Sinkflug

Boeing streicht 4000 Jobs

Boeing hat ein Absatzproblem. Die milliardenschweren Entwicklungskosten für die Boeing B-747-8 sind ohne Verkaufserfolge kaum wieder einzuspielen.
The Boeing Company
Boeing hat ein Absatzproblem. Die milliardenschweren Entwicklungskosten für die Boeing B-747-8 sind ohne Verkaufserfolge kaum wieder einzuspielen.

Der Luftfahrt-Konzern Boeing streicht in seiner Verkehrsflugzeugsparte tausende Stellen. Bis zur Jahresmitte sollten rund 4000 Jobs wegfallen. Betriebsbedingte Kündigungen solle es aber vorerst nicht geben.

Rund 1600 Mitarbeiter hätten sich bereits für ein Abfindungsprogramm entschieden, weitere 2400 Stellen seien ohnehin schon frei oder würden bei Freiwerden nicht mehr wiederbesetzt. Ziel sei, die Kosten zu senken, teilte ein Boeing-Sprecher in der Nacht zum Mittwoch mit.

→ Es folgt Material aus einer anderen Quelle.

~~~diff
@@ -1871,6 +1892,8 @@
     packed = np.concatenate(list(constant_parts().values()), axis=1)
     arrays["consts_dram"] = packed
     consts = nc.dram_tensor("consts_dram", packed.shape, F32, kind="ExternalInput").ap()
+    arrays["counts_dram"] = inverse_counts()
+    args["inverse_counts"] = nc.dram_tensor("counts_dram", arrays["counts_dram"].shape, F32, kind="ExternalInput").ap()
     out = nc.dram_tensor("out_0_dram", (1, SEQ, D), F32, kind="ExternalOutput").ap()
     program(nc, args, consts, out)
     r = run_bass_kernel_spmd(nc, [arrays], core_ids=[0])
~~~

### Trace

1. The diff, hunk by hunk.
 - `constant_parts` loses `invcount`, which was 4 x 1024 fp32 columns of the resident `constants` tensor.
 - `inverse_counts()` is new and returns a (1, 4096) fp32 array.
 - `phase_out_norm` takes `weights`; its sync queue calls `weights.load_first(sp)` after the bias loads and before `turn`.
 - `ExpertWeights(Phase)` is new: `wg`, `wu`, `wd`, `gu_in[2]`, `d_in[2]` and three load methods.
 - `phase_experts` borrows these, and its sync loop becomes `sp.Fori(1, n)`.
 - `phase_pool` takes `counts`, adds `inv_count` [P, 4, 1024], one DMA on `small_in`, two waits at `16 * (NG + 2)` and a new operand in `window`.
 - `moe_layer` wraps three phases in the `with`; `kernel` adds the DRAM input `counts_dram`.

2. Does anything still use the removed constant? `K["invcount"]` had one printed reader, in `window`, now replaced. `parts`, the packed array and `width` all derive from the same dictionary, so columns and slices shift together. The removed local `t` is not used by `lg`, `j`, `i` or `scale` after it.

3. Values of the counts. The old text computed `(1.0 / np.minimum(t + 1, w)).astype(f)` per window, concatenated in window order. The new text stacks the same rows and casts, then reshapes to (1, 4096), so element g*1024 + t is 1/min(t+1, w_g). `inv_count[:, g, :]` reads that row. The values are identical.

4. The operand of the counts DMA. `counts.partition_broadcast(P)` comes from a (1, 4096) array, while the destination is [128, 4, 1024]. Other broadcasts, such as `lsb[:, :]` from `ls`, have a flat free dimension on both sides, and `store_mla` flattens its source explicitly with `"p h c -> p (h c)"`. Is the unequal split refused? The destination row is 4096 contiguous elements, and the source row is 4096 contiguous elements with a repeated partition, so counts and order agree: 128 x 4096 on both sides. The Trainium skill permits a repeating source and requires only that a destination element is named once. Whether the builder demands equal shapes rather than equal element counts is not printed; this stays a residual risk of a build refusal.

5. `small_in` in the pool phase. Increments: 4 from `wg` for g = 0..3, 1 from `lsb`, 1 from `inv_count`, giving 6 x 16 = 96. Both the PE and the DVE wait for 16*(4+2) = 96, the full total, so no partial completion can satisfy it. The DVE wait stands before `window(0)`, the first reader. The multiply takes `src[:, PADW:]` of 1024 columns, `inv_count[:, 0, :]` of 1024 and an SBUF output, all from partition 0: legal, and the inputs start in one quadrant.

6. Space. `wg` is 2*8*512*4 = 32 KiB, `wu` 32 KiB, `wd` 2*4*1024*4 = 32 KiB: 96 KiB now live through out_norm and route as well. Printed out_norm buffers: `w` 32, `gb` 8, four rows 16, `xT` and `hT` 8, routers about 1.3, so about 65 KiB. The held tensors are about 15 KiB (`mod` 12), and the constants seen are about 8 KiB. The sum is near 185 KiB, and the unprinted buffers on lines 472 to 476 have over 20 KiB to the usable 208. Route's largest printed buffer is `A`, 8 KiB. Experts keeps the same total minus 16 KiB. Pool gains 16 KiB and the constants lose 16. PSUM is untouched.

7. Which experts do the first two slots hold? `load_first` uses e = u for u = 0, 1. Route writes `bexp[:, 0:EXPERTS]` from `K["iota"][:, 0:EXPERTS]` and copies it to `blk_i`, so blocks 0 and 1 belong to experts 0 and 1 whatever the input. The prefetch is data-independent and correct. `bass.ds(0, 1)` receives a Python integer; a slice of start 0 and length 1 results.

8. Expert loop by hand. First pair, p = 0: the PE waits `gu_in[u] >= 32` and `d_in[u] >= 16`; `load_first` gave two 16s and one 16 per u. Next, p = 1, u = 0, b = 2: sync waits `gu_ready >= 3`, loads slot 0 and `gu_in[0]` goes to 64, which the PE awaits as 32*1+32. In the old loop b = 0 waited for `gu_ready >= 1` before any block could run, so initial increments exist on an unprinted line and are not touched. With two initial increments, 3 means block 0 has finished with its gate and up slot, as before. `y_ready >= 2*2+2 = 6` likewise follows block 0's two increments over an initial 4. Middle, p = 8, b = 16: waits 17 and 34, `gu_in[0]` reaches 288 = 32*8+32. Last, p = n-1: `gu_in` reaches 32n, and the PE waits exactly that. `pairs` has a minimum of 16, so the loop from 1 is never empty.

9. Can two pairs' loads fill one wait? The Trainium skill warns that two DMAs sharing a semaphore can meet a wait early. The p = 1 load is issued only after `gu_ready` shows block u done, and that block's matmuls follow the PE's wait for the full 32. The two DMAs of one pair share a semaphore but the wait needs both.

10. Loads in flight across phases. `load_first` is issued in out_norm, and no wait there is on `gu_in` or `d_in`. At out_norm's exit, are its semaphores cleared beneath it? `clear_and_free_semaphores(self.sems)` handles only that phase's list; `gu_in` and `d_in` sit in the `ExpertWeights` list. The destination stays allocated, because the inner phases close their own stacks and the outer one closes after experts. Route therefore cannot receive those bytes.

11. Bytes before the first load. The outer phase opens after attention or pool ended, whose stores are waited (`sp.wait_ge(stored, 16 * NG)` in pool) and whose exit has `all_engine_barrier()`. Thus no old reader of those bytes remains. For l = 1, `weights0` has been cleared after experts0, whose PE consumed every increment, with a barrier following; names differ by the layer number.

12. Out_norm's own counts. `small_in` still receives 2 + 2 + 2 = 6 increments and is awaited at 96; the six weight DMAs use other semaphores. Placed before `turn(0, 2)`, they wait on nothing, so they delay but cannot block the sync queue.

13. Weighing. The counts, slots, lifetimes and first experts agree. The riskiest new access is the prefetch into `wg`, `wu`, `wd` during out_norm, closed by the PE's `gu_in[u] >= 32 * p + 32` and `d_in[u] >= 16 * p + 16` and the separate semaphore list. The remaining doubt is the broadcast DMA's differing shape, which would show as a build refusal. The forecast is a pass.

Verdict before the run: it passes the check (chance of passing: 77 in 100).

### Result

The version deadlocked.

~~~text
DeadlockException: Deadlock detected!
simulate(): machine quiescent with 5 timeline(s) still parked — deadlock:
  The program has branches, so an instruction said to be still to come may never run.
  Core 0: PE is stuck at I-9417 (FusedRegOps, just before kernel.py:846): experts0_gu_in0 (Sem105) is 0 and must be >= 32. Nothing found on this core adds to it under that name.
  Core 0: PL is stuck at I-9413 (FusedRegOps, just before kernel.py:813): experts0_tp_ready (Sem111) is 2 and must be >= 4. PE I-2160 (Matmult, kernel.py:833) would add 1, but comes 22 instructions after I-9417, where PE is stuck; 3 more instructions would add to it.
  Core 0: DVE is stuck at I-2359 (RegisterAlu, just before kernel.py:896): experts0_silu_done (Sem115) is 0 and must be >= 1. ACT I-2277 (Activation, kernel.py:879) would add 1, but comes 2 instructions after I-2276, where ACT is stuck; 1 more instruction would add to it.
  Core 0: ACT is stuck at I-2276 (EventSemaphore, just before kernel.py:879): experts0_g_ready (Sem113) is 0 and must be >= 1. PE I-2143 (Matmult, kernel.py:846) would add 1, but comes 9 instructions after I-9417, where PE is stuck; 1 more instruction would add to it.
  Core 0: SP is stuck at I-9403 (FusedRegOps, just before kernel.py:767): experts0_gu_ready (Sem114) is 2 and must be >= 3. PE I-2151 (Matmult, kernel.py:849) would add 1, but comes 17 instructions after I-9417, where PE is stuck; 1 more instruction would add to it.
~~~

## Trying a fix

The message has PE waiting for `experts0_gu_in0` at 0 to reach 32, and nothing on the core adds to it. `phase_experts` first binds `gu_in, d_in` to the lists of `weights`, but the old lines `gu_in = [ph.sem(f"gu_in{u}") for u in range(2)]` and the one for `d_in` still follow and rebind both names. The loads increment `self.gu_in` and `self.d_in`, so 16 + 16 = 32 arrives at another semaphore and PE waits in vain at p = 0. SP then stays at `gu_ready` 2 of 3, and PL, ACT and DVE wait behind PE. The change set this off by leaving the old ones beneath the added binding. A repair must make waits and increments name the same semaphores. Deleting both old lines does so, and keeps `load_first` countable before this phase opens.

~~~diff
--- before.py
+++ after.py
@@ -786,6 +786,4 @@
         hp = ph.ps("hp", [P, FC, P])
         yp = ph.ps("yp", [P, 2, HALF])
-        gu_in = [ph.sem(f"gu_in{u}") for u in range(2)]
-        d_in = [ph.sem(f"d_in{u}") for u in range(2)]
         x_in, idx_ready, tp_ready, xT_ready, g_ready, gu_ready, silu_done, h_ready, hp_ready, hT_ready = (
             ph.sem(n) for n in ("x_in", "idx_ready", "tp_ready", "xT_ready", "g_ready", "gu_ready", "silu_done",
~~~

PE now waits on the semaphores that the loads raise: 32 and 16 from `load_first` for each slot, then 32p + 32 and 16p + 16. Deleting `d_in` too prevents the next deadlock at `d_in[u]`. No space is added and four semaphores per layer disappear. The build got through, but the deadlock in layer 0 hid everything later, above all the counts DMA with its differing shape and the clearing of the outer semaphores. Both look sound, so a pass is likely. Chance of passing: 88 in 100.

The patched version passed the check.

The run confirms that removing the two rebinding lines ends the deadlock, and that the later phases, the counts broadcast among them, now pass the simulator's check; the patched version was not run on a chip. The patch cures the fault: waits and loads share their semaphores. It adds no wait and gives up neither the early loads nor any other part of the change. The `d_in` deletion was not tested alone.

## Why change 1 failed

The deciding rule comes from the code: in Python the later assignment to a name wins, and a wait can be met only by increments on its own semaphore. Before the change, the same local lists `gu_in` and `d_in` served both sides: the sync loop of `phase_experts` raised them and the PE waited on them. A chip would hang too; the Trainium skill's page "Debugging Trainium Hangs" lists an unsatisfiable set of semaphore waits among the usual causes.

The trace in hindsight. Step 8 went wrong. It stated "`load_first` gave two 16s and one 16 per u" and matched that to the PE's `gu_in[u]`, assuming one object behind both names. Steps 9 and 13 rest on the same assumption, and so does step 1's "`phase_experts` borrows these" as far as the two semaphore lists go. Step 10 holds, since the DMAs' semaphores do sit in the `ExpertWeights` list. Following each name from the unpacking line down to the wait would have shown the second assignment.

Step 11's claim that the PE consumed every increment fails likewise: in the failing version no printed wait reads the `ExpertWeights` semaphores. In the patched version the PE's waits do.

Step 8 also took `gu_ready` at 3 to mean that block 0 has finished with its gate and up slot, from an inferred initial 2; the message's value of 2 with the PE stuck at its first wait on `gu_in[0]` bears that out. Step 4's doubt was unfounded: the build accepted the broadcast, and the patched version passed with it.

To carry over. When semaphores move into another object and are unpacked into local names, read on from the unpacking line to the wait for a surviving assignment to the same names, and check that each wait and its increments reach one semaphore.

Boeing sieht sich vor allem bei den Mittelstreckenjets erhöhter Konkurrenz durch den europäischen Wettbewerber Airbus ausgesetzt. Die Europäer bauen ihre Maschinen der A-320-Reihe inzwischen auch in einem Werk in Mobile im US-Bundesstaat Alabama zusammen. Boeing versucht nun durch Einsparungen wettbewerbsfähig zu bleiben und die eigenen Gewinne zu steigern. Neben Arbeitsplätzen hat das Unternehmen auch seine Zulieferer im Fokus. Der Umfang der Stellenstreichungen könne davon abhängen, inwieweit das Unternehmen an anderen Stellen Geld einsparen könne, sagte der Sprecher.

Boeing hatte 2015 trotz eines Rekordumsatzes von 96,1 Mrd. US-Dollar einen Gewinnrückgang erlitten. Dabei drückten die geschrumpfte Nachfrage nach dem Jumbo-Jet B-747-8 und Entwicklungsprobleme bei dem neuen Tankflugzeug für das US-Militär auf das Ergebnis. Für dieses Jahr rechnet Boeing in der Verkehrsflugzeugsparte mit rückläufigen Auslieferungszahlen. Auch der Konzernumsatz soll sinken. (dpa)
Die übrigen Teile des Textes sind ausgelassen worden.